- _REQUIRED WORK_
Each line that includes "items" must be copied from the records.

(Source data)
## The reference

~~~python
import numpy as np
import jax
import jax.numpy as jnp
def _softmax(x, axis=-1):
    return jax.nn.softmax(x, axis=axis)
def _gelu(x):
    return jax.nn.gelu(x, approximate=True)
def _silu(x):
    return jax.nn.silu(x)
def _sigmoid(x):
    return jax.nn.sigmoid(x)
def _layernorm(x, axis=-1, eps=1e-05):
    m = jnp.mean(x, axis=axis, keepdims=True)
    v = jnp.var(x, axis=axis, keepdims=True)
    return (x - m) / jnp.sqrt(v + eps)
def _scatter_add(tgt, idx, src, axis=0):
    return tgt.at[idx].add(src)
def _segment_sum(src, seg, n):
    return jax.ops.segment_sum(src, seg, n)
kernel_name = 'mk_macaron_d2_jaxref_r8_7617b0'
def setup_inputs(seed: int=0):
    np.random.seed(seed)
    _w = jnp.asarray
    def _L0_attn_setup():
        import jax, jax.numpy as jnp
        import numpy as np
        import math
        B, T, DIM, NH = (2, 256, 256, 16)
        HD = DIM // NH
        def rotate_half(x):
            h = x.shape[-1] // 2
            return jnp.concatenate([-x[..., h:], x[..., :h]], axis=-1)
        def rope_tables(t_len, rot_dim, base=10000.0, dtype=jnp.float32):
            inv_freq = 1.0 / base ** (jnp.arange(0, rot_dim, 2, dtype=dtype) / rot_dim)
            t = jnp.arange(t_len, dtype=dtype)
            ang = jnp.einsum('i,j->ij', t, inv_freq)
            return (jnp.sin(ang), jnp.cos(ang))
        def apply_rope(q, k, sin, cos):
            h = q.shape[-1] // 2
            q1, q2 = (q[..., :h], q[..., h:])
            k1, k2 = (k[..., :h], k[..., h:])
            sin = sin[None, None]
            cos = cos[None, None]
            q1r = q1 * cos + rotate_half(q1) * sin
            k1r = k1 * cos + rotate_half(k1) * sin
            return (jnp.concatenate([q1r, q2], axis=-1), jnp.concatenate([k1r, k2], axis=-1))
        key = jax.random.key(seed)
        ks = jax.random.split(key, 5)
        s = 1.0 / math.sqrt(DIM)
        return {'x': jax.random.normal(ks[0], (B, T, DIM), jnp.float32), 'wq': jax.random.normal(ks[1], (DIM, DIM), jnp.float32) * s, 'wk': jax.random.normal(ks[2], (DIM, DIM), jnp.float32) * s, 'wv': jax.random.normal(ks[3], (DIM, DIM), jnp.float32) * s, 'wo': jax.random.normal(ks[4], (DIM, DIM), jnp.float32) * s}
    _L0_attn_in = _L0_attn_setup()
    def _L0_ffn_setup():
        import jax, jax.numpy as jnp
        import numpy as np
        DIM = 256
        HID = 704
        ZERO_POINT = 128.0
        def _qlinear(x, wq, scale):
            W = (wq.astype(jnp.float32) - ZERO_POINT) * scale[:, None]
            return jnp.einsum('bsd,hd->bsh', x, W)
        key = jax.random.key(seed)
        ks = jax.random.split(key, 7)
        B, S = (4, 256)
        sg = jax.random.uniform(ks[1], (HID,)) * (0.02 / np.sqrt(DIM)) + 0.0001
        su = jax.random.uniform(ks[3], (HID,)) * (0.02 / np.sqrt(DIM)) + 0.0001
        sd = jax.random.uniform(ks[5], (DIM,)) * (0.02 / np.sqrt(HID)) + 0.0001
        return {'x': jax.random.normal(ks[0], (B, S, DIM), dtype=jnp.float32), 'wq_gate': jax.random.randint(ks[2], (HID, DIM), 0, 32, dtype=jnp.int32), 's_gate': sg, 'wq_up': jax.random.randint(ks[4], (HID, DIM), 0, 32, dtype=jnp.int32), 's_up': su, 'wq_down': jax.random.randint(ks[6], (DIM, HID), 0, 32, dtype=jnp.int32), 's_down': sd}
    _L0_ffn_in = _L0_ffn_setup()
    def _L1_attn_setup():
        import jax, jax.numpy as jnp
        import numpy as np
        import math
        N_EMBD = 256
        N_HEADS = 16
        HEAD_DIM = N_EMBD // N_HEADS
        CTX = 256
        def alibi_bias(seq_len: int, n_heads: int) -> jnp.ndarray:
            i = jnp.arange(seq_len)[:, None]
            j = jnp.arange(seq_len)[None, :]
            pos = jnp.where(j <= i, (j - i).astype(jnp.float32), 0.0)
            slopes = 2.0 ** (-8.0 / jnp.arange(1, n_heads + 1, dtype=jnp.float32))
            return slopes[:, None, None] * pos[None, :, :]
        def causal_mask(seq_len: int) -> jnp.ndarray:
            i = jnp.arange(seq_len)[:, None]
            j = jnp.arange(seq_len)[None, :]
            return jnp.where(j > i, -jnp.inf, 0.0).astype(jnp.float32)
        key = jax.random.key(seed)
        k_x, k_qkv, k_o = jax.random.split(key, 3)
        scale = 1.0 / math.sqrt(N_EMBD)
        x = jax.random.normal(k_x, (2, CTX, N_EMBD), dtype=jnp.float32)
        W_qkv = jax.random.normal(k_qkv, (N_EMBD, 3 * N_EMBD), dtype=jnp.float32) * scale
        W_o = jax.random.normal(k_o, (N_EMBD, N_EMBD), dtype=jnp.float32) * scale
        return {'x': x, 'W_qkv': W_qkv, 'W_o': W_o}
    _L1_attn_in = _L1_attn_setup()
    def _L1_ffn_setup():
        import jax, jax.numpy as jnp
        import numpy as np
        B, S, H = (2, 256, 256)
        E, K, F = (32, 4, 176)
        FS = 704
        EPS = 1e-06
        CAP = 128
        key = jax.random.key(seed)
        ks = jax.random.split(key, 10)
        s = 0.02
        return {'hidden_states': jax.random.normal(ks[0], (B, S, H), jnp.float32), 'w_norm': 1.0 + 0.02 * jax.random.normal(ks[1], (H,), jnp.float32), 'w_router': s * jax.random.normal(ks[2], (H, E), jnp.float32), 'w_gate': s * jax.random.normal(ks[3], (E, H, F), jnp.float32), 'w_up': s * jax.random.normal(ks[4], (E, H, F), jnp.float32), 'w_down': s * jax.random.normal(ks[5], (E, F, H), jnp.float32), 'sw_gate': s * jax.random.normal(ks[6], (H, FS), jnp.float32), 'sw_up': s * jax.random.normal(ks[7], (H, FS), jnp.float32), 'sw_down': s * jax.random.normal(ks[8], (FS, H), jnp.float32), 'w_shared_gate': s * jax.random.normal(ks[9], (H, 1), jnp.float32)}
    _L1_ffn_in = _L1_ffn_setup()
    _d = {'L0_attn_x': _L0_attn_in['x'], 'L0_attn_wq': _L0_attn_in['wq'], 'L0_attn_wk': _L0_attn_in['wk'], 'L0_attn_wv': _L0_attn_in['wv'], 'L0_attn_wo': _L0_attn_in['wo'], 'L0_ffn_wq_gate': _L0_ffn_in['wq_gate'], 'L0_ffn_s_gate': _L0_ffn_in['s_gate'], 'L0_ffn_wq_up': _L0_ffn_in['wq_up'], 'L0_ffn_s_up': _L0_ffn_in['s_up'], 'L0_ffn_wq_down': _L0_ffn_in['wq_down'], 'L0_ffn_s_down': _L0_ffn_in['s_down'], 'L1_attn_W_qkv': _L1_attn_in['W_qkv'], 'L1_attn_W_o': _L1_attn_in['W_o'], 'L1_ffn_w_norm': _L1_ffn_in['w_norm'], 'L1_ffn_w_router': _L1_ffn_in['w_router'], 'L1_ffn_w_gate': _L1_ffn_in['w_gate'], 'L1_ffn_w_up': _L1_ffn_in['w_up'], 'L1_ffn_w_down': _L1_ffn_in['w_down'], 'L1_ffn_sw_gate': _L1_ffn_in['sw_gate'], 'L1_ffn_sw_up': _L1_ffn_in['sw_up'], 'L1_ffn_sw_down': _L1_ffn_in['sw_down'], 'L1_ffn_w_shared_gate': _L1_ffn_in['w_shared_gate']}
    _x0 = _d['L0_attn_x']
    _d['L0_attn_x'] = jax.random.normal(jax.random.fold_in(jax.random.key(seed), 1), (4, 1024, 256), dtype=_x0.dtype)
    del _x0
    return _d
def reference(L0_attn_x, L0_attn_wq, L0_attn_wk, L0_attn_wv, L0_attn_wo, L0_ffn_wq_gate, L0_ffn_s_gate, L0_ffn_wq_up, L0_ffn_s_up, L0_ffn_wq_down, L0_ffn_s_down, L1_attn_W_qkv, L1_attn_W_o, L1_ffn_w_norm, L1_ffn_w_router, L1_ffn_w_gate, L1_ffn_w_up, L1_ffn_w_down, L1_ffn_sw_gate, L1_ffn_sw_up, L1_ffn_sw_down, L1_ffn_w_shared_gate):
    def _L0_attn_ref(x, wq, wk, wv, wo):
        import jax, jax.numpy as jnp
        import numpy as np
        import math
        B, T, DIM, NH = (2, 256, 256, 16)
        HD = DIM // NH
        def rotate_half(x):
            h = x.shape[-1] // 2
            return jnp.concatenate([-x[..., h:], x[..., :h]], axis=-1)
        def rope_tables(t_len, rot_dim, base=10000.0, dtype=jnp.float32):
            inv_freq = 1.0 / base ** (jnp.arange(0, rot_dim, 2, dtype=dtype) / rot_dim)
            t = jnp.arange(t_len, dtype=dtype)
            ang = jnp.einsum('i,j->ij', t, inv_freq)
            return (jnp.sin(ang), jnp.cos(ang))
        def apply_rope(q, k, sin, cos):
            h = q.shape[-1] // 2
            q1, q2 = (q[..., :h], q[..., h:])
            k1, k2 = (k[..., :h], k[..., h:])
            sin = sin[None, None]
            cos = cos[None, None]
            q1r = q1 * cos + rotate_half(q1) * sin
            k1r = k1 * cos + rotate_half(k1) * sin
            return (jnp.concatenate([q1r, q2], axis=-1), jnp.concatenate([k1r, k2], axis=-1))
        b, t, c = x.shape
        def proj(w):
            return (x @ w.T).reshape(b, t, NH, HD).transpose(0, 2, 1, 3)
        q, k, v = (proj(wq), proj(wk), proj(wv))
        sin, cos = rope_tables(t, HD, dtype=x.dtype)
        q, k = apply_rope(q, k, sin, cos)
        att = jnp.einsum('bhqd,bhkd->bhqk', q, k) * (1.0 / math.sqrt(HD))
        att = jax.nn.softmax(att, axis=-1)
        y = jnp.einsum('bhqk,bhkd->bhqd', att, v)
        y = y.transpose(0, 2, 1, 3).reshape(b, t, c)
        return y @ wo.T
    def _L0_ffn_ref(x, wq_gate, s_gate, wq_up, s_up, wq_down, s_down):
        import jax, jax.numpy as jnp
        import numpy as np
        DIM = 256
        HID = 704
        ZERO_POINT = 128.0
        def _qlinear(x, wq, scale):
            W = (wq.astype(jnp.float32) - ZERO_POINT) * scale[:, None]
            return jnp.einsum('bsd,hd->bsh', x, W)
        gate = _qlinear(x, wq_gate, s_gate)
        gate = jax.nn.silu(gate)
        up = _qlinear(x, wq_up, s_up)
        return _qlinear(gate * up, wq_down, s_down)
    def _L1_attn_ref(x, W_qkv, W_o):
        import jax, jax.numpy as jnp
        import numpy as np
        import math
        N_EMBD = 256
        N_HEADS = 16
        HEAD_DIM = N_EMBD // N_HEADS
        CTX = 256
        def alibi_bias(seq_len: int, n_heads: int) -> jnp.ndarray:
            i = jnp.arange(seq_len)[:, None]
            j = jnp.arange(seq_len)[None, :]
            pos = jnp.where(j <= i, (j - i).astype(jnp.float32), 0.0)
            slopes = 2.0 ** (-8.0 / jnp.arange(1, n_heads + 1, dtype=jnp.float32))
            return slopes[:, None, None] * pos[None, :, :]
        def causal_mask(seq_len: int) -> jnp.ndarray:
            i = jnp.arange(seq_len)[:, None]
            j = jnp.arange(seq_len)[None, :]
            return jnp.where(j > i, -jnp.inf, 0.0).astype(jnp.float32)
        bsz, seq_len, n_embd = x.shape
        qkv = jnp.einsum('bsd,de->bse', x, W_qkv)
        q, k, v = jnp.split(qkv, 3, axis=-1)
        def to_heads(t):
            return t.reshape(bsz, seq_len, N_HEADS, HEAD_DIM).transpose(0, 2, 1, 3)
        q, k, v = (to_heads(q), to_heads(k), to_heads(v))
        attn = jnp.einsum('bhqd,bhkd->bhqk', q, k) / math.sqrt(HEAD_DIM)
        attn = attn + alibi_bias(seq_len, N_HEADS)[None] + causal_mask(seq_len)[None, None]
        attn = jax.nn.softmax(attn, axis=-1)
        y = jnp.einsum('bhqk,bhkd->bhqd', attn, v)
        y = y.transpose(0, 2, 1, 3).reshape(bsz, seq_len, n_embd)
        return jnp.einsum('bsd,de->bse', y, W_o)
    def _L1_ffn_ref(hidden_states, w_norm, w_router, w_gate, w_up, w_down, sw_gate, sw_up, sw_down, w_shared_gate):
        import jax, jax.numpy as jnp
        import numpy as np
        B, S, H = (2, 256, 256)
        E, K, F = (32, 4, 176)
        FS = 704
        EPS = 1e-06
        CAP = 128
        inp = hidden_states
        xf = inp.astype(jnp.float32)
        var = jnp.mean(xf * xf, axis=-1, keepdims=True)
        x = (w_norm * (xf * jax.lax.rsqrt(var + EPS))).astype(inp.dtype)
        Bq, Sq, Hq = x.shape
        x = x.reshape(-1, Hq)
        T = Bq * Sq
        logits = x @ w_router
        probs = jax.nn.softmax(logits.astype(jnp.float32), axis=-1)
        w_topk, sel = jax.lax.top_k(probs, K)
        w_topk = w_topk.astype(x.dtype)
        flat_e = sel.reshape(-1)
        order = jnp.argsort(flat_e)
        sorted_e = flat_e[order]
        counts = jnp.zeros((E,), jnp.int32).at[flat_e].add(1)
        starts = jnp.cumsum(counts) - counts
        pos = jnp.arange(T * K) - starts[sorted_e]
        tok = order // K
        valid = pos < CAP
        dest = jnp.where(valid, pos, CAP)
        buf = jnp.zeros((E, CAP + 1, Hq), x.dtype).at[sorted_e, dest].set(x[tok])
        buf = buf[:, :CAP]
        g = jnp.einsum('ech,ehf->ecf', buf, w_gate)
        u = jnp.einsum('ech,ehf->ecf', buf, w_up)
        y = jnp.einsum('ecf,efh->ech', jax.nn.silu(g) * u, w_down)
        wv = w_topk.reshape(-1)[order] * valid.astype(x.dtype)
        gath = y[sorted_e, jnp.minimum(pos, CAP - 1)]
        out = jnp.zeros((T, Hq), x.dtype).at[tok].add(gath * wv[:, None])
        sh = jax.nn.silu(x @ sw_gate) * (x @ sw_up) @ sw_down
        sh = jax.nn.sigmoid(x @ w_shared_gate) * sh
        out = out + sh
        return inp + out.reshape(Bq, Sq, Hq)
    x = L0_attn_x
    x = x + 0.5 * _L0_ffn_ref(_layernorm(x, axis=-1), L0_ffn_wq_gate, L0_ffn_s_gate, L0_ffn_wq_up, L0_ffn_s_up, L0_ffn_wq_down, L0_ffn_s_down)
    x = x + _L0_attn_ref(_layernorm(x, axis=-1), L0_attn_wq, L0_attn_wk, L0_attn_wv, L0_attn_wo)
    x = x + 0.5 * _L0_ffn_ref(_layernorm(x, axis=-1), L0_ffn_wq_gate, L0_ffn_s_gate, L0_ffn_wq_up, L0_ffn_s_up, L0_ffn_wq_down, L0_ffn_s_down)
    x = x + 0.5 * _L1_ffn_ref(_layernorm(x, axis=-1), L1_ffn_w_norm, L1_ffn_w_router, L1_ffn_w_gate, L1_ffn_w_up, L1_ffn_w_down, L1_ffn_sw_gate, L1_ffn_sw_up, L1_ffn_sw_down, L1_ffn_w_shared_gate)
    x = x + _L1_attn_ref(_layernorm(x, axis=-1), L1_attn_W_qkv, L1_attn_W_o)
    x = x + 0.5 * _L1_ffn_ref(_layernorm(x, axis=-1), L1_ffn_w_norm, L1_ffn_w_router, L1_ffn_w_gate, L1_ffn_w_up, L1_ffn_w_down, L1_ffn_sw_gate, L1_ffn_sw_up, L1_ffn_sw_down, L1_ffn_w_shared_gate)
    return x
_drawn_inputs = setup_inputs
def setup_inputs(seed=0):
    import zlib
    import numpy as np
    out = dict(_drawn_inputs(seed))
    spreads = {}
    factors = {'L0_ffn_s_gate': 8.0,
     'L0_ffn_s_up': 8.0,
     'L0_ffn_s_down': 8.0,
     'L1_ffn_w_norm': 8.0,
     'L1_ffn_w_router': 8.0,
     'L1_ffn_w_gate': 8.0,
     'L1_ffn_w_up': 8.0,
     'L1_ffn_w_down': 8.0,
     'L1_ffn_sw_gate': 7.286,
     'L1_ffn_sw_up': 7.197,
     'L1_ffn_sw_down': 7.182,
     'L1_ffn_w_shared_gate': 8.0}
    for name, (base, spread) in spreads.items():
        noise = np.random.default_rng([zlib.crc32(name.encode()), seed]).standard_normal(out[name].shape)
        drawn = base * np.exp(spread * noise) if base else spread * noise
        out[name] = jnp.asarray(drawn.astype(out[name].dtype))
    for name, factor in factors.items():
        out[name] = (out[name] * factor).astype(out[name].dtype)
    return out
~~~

- _ANSWER BOX_
    for name, (base, spread) in spreads.items():
    for name, factor in factors.items():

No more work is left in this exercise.